Mechanical metamaterial enables long-distance component interaction for unique stretching properties

Metamaterials are artificial materials that do not occur in nature. Their components function like atoms in conventional materials but have special optical, electrical and magnetic properties. Interaction between the components is crucial to a metamaterial’s functionality.

Previously, a component could usually interact only with its immediate neighbors. Researchers at the Karlsruhe Institute of Technology (KIT) have developed a mechanical metamaterial with which these interactions can also be triggered at greater distances within the material.

Potential uses of the material include measuring forces and structural monitoring. The findings have been published in Nature Communications.

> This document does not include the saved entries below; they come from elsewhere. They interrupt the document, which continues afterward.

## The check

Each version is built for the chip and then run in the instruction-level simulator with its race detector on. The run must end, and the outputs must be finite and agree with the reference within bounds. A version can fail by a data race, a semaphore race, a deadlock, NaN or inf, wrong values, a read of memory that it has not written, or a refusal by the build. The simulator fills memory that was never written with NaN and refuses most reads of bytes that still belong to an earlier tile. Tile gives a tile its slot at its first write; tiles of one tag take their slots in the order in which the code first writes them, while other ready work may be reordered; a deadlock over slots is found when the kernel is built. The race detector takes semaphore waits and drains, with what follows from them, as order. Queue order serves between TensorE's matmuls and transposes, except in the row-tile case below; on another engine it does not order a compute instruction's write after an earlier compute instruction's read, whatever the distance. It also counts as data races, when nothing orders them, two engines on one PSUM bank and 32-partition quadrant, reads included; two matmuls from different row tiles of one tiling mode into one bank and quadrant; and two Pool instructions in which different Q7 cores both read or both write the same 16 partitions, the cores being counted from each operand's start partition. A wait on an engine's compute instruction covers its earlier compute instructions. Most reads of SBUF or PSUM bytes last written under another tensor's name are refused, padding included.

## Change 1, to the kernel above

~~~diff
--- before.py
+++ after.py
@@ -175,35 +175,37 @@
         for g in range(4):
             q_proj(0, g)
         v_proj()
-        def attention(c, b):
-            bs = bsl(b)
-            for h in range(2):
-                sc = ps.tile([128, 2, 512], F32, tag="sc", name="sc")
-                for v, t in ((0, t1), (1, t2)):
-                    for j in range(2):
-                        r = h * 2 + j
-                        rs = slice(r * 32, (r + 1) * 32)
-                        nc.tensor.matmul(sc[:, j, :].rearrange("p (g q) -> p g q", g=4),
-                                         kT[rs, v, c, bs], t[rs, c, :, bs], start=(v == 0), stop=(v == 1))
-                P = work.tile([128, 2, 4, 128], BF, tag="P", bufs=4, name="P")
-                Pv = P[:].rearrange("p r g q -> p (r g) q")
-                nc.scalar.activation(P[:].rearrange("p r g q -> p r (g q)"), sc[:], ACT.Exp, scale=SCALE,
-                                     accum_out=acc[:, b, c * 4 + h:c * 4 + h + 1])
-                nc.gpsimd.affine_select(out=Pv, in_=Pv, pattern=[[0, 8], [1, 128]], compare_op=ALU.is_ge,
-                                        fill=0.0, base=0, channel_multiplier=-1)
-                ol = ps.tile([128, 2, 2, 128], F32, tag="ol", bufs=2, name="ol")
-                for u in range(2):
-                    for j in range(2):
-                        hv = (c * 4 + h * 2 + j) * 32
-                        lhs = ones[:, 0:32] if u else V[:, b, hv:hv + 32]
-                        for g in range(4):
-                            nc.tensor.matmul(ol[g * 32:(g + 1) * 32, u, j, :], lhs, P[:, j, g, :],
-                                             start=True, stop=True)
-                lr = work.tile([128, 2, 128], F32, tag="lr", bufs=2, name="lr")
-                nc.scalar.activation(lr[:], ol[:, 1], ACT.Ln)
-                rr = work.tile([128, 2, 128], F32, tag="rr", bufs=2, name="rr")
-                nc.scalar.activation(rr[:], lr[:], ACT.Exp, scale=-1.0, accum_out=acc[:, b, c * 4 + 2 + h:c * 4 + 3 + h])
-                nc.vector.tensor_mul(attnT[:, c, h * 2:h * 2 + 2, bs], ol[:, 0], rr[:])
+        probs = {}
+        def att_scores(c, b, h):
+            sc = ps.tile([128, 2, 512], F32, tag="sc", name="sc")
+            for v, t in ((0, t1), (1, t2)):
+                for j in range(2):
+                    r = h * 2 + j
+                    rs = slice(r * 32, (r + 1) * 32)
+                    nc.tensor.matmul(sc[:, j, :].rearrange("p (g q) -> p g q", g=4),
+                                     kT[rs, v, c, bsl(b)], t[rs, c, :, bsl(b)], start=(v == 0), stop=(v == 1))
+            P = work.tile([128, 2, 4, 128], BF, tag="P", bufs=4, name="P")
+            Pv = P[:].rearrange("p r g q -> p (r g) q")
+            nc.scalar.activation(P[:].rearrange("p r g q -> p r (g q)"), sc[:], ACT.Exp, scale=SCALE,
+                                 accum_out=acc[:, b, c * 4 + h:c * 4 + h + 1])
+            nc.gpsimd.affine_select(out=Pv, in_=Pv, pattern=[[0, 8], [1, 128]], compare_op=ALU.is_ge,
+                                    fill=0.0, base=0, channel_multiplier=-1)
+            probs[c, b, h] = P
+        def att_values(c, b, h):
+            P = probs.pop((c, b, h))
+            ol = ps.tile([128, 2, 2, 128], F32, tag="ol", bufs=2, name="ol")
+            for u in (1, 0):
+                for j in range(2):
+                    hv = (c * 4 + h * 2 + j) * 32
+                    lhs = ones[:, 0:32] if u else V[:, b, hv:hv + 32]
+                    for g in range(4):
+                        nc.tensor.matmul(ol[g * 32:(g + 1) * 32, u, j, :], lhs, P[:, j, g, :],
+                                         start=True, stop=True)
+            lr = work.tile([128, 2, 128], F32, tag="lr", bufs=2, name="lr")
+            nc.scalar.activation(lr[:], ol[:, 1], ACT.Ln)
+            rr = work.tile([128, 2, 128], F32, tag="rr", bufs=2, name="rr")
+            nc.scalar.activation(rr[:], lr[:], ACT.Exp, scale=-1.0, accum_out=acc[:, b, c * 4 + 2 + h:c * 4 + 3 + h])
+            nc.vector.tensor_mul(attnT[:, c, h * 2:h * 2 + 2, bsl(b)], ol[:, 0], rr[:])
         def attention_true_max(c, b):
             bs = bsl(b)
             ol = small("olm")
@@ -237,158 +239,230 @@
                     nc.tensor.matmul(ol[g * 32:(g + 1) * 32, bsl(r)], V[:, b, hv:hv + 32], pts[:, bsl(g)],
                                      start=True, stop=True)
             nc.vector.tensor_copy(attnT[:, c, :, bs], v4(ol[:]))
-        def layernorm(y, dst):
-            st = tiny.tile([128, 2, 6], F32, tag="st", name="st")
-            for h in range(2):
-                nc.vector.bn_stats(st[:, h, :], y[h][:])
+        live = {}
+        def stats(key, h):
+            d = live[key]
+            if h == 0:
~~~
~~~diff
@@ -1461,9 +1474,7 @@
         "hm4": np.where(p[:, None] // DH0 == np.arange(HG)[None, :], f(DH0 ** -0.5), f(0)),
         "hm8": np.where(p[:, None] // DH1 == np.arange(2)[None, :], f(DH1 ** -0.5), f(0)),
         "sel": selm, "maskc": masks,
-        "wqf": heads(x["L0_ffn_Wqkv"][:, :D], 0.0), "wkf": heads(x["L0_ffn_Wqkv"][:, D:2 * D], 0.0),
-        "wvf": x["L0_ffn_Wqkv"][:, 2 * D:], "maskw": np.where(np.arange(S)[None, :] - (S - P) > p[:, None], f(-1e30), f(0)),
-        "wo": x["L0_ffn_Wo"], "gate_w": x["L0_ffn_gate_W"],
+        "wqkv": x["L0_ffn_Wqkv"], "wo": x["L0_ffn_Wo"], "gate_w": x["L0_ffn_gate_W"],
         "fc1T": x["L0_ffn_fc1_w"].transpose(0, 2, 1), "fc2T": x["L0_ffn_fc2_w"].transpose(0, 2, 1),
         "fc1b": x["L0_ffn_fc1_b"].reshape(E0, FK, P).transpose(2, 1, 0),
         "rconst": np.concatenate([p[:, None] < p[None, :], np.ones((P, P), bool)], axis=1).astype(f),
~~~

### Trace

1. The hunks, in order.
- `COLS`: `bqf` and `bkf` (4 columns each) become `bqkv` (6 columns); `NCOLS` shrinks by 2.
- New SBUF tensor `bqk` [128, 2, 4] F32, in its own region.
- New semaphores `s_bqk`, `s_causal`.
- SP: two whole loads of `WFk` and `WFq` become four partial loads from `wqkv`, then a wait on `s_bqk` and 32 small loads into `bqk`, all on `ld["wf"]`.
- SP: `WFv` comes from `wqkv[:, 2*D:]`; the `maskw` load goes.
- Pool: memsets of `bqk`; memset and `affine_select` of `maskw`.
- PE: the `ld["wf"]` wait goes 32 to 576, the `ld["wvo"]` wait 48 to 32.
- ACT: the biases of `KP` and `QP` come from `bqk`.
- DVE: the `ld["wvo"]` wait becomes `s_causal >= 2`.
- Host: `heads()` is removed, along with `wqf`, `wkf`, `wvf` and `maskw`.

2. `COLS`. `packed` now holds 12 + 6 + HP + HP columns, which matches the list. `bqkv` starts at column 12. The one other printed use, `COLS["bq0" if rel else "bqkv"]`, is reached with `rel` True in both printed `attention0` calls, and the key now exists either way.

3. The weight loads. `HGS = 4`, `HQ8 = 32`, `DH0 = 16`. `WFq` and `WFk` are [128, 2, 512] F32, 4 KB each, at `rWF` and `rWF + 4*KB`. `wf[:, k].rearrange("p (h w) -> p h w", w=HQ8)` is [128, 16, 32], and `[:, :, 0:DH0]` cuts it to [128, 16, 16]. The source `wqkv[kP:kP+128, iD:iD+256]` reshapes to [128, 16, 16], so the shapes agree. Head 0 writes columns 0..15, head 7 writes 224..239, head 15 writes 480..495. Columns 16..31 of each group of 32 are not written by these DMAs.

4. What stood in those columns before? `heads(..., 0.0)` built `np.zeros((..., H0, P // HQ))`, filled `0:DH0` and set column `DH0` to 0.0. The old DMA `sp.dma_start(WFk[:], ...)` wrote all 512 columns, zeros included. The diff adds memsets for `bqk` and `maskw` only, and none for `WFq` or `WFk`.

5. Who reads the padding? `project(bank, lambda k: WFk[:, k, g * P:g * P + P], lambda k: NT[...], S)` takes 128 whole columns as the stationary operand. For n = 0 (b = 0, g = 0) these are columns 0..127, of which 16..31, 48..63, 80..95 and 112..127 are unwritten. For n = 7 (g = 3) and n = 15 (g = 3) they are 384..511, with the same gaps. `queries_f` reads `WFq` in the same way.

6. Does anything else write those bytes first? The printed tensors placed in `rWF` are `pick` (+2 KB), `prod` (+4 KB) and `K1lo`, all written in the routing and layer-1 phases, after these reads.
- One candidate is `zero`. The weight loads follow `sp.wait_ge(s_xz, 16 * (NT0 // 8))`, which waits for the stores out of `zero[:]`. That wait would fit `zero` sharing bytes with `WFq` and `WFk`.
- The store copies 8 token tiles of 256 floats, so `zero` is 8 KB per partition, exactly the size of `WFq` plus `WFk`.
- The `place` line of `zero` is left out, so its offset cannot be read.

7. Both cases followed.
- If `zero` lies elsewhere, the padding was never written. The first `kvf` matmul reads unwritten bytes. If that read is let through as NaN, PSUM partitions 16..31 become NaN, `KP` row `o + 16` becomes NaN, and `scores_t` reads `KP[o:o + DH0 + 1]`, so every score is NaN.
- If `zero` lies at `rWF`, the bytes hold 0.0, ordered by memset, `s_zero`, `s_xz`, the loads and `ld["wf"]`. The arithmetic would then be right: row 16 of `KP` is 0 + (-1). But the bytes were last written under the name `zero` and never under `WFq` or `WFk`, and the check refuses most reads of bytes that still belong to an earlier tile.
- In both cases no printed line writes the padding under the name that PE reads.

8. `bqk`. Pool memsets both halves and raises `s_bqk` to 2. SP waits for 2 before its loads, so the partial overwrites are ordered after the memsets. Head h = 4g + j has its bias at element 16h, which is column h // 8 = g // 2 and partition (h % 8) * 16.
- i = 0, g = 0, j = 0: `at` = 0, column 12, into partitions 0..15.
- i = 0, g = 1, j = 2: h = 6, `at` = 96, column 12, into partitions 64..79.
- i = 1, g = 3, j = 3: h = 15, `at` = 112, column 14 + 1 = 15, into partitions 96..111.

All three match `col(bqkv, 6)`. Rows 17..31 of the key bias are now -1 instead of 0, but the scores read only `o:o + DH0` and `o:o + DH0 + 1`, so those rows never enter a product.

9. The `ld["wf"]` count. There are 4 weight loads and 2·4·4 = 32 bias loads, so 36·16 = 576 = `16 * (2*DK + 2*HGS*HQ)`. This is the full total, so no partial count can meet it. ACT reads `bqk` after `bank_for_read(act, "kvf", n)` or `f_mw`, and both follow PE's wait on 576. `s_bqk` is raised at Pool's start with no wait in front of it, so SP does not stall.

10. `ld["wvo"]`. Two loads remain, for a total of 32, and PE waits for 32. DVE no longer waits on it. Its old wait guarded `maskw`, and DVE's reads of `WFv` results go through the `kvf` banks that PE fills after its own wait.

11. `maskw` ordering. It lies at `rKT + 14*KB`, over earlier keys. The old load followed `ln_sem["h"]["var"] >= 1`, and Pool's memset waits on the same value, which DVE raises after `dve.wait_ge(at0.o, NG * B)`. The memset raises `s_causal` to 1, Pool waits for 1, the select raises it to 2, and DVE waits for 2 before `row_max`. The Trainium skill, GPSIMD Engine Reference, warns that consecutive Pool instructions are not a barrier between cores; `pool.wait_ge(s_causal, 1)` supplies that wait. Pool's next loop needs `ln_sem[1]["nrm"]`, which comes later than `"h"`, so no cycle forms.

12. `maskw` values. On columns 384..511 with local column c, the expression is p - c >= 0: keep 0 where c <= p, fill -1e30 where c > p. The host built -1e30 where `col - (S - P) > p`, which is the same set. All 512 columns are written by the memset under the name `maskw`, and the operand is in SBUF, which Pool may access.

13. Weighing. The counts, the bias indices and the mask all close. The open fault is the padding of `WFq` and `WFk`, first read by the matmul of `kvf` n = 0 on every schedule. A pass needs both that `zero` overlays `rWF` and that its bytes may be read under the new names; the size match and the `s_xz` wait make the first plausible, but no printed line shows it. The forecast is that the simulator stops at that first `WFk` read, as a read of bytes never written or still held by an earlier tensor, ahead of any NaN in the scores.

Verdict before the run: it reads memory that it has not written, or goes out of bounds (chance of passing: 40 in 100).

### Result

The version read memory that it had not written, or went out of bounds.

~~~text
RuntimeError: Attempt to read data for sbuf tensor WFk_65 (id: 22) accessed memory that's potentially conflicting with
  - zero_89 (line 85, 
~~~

With this material, the working group headed by Professor Martin Wegener at KIT’s Institute of Applied Physics (APH) has overcome a limitation of metamaterials.

Lead author Dr. Yi Chen compares this with human communication and an effect known from the “telephone game.” When people communicate through a chain of intermediaries, the message received by the last person can be completely different than if the first and last people had spoken to each other directly. According to Chen, this principle also applies to metamaterials.

“The material we designed has special structures (red in the illustration). With these structures, individual components no longer ‘communicate’ only via their neighbors with components farther away, now they can also communicate directly with all other components in the material,” Chen said.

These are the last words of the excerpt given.